→ **Exercise**
With the records below as your source, retype each line exactly from the top down to the line that contains "### Which lines change?", and include that line.

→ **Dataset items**
=== Section Start ===

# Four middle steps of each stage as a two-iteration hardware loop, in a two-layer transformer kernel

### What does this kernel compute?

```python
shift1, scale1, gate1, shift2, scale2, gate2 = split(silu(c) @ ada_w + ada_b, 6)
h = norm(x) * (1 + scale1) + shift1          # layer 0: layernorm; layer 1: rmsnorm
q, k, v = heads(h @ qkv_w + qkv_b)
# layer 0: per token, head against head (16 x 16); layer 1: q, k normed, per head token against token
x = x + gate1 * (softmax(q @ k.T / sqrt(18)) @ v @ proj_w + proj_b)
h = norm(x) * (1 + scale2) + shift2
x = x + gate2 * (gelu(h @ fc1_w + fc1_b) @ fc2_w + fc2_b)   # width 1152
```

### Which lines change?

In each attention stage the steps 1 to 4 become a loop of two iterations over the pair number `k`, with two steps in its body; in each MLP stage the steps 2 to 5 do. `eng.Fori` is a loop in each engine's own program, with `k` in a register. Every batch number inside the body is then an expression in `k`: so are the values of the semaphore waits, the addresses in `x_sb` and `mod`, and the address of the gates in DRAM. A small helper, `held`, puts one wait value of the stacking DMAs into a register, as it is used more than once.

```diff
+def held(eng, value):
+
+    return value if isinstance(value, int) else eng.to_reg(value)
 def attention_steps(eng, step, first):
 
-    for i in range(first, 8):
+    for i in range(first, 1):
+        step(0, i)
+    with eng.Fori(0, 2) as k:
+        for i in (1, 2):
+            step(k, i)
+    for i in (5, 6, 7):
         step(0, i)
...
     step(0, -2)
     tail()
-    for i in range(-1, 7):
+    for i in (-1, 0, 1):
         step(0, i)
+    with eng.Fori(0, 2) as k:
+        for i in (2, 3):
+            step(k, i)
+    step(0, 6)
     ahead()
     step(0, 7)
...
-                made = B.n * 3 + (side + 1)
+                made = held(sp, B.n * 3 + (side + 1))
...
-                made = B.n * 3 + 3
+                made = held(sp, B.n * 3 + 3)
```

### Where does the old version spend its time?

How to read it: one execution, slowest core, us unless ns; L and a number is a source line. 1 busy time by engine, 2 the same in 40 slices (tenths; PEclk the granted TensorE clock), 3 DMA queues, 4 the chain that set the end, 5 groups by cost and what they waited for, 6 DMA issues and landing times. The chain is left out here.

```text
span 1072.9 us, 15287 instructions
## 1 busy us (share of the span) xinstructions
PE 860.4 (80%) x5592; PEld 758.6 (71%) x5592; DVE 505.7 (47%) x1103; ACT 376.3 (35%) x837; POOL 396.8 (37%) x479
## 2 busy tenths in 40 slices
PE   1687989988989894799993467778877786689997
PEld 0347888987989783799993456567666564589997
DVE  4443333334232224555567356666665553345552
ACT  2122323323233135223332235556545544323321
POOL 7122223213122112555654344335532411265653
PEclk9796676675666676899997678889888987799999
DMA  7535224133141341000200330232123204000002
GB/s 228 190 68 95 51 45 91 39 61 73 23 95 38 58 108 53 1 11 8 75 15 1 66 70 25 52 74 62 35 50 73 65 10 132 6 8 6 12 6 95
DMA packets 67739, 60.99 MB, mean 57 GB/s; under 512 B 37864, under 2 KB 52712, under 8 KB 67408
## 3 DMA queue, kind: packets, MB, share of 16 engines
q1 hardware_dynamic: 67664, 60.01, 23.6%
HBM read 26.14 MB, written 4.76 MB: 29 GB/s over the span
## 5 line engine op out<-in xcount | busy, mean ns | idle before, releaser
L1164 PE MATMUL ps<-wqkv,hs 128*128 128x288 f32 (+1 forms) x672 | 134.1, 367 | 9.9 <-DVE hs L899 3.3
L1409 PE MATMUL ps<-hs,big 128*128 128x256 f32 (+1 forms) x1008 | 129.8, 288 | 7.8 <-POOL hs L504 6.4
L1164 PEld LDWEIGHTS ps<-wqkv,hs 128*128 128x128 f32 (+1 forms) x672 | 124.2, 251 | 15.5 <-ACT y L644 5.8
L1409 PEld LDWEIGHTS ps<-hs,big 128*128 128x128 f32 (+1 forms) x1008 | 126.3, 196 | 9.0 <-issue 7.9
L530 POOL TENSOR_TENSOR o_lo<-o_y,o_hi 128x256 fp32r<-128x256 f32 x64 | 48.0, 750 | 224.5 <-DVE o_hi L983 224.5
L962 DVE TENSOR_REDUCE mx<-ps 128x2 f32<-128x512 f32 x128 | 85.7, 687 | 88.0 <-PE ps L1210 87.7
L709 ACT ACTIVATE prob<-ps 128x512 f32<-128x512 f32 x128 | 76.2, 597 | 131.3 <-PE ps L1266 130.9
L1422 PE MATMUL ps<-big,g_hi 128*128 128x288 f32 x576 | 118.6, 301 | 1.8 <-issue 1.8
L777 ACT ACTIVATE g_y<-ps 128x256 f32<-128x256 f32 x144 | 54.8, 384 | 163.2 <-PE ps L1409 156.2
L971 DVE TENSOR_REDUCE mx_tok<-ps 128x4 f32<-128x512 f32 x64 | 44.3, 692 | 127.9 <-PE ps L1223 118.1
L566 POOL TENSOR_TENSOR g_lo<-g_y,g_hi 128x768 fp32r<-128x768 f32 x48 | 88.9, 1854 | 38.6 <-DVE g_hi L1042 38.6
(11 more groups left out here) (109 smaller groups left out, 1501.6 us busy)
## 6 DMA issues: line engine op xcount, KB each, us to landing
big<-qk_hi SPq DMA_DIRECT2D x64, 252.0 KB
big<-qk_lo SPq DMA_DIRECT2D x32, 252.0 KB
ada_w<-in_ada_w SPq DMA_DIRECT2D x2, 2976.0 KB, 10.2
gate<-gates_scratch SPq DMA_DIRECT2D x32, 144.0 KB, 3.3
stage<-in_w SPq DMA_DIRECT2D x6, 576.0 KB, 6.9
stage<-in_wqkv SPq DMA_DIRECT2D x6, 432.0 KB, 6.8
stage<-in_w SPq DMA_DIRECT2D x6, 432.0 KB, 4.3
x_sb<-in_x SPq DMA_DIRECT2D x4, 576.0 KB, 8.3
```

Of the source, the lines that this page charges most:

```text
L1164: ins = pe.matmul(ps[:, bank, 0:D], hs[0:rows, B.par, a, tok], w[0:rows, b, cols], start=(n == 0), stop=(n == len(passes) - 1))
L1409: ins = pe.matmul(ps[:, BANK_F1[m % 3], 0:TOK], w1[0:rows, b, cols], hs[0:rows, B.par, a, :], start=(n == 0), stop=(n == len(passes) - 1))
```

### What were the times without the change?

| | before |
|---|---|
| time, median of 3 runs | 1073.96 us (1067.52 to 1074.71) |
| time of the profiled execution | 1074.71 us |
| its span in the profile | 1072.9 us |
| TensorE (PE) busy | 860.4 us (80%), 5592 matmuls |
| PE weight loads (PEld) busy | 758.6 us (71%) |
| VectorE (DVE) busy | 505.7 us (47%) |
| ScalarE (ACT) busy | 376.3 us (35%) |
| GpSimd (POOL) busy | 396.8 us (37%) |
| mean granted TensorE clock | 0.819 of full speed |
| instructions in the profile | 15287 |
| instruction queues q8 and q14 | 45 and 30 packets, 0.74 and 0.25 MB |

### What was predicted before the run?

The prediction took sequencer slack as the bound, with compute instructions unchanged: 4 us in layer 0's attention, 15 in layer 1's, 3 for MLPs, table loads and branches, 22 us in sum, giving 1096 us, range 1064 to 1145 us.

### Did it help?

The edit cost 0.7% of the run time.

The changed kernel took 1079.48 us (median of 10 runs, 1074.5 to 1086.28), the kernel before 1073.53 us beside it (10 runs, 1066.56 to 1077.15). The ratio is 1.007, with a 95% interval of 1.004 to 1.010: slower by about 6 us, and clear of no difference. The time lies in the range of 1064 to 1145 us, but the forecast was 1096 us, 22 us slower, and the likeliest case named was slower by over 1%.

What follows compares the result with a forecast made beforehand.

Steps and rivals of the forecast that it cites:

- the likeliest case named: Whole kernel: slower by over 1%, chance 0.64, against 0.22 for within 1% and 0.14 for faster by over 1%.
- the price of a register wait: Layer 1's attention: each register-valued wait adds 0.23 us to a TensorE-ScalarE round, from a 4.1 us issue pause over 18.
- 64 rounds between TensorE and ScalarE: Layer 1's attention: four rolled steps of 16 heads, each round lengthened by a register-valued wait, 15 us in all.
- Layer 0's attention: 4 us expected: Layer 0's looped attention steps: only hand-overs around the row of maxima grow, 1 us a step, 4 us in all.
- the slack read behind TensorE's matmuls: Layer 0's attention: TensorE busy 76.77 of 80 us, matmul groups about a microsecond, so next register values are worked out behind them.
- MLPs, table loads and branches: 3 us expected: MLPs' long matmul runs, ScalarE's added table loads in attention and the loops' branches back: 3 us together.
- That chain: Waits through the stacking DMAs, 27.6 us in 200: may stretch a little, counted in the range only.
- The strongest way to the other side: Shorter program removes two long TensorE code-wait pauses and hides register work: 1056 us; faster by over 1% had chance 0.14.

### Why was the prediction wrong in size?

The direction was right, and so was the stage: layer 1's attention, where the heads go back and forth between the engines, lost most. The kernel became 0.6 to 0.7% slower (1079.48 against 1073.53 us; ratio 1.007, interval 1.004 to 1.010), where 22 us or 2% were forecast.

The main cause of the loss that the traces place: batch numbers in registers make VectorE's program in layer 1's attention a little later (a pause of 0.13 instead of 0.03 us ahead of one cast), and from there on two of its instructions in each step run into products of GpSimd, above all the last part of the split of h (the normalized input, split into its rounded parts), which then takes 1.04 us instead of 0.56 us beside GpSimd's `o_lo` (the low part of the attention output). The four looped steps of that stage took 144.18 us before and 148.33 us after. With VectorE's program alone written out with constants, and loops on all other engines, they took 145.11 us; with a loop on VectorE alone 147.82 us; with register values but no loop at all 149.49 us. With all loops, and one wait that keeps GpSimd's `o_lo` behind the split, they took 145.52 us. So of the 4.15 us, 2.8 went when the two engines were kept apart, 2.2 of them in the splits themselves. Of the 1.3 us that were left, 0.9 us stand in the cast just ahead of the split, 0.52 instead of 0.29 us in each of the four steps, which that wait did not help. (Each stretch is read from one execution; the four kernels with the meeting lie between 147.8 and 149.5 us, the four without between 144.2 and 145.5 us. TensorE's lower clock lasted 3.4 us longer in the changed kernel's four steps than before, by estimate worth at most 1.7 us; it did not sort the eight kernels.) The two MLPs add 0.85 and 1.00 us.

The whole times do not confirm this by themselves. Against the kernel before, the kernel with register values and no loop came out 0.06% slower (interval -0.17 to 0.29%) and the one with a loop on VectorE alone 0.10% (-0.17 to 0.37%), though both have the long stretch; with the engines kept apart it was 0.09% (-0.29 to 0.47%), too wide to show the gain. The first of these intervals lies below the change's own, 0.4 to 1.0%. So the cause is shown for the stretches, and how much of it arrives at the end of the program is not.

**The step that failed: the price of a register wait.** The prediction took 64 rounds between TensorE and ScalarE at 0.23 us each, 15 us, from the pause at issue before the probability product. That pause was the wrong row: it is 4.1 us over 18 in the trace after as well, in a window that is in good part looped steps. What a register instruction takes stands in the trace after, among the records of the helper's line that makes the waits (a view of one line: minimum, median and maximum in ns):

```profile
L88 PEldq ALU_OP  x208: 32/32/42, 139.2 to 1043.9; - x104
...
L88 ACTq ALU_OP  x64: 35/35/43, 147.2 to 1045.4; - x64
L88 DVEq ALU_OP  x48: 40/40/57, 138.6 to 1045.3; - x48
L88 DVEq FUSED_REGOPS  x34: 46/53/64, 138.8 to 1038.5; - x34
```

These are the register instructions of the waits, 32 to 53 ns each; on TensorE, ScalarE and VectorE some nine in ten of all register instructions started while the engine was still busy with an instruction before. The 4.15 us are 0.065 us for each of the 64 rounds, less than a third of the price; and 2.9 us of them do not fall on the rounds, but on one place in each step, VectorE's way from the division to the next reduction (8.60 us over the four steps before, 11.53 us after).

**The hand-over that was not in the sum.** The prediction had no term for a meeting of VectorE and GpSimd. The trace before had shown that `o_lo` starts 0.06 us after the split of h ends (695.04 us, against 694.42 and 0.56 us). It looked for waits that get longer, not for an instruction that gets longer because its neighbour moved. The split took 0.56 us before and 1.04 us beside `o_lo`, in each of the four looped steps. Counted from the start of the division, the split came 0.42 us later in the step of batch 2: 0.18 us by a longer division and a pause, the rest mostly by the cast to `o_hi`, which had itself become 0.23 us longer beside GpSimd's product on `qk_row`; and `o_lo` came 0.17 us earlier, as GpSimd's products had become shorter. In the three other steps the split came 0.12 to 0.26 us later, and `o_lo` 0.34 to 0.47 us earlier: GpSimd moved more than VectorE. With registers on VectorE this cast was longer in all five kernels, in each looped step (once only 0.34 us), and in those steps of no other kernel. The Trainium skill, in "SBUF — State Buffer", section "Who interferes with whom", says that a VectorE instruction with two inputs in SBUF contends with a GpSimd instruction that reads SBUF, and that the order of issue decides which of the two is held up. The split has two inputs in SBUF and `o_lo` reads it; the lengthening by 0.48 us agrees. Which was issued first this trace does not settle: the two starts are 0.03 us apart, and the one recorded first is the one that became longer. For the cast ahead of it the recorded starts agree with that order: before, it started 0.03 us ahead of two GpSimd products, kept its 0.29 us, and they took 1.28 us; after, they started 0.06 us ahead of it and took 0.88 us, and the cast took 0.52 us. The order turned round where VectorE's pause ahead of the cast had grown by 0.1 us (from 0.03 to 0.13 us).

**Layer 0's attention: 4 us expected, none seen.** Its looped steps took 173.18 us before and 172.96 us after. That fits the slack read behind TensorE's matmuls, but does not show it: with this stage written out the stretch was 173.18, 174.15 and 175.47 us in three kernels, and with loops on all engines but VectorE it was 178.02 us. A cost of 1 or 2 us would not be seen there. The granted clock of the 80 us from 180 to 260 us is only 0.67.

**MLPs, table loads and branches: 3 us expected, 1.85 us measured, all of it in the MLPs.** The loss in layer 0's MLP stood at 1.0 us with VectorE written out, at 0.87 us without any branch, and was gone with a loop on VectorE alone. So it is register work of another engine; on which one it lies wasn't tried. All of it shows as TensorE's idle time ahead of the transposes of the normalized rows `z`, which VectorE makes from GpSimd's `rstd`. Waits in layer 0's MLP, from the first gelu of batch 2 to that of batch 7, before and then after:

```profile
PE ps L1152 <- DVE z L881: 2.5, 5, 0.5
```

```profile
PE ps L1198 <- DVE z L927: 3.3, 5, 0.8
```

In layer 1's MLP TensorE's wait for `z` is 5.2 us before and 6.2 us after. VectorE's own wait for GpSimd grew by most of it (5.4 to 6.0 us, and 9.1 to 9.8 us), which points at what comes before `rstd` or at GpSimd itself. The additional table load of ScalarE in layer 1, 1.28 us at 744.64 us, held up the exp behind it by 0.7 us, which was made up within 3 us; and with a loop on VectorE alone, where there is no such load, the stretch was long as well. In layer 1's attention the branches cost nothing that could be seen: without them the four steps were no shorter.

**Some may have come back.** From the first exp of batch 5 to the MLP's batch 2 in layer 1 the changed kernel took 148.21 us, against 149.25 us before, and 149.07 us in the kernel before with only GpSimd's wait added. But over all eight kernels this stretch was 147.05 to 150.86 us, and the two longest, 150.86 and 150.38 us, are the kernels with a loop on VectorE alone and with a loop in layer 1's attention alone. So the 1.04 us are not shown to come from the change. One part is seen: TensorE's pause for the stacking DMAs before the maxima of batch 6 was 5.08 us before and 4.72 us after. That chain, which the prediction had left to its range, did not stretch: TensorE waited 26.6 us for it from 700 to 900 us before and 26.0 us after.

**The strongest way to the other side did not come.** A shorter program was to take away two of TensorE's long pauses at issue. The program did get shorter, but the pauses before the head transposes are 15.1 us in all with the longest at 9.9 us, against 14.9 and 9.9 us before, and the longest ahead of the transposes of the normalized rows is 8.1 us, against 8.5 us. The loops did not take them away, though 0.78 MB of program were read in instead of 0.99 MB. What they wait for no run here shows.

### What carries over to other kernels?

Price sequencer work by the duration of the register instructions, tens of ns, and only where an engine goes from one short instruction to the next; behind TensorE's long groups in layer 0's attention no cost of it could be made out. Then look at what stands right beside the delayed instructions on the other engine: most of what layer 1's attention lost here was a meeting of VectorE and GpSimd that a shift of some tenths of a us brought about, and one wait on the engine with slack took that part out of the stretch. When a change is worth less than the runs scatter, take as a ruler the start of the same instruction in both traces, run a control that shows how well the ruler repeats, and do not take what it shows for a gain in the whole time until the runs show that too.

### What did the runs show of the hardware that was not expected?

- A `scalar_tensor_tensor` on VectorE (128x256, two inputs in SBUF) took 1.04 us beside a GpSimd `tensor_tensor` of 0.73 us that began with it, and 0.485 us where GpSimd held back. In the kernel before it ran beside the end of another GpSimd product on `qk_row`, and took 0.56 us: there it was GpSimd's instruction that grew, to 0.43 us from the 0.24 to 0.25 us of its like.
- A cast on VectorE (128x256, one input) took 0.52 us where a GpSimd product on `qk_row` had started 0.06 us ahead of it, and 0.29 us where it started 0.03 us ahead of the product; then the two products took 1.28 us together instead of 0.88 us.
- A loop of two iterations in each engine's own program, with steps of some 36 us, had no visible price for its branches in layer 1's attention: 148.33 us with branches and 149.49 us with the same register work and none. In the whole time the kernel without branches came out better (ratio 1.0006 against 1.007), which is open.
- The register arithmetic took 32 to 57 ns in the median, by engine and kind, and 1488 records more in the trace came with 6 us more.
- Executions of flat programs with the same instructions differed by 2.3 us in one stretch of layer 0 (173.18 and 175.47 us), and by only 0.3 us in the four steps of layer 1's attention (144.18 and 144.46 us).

=== Section End ===

→ **Answer for this exercise**
# Four middle steps of each stage as a two-iteration hardware loop, in a two-layer transformer kernel

### What does this kernel compute?

```python
shift1, scale1, gate1, shift2, scale2, gate2 = split(silu(c) @ ada_w + ada_b, 6)
h = norm(x) * (1 + scale1) + shift1          # layer 0: layernorm; layer 1: rmsnorm
q, k, v = heads(h @ qkv_w + qkv_b)
# layer 0: per token, head against head (16 x 16); layer 1: q, k normed, per head token against token
x = x + gate1 * (softmax(q @ k.T / sqrt(18)) @ v @ proj_w + proj_b)
h = norm(x) * (1 + scale2) + shift2
x = x + gate2 * (gelu(h @ fc1_w + fc1_b) @ fc2_w + fc2_b)   # width 1152
```

### Which lines change?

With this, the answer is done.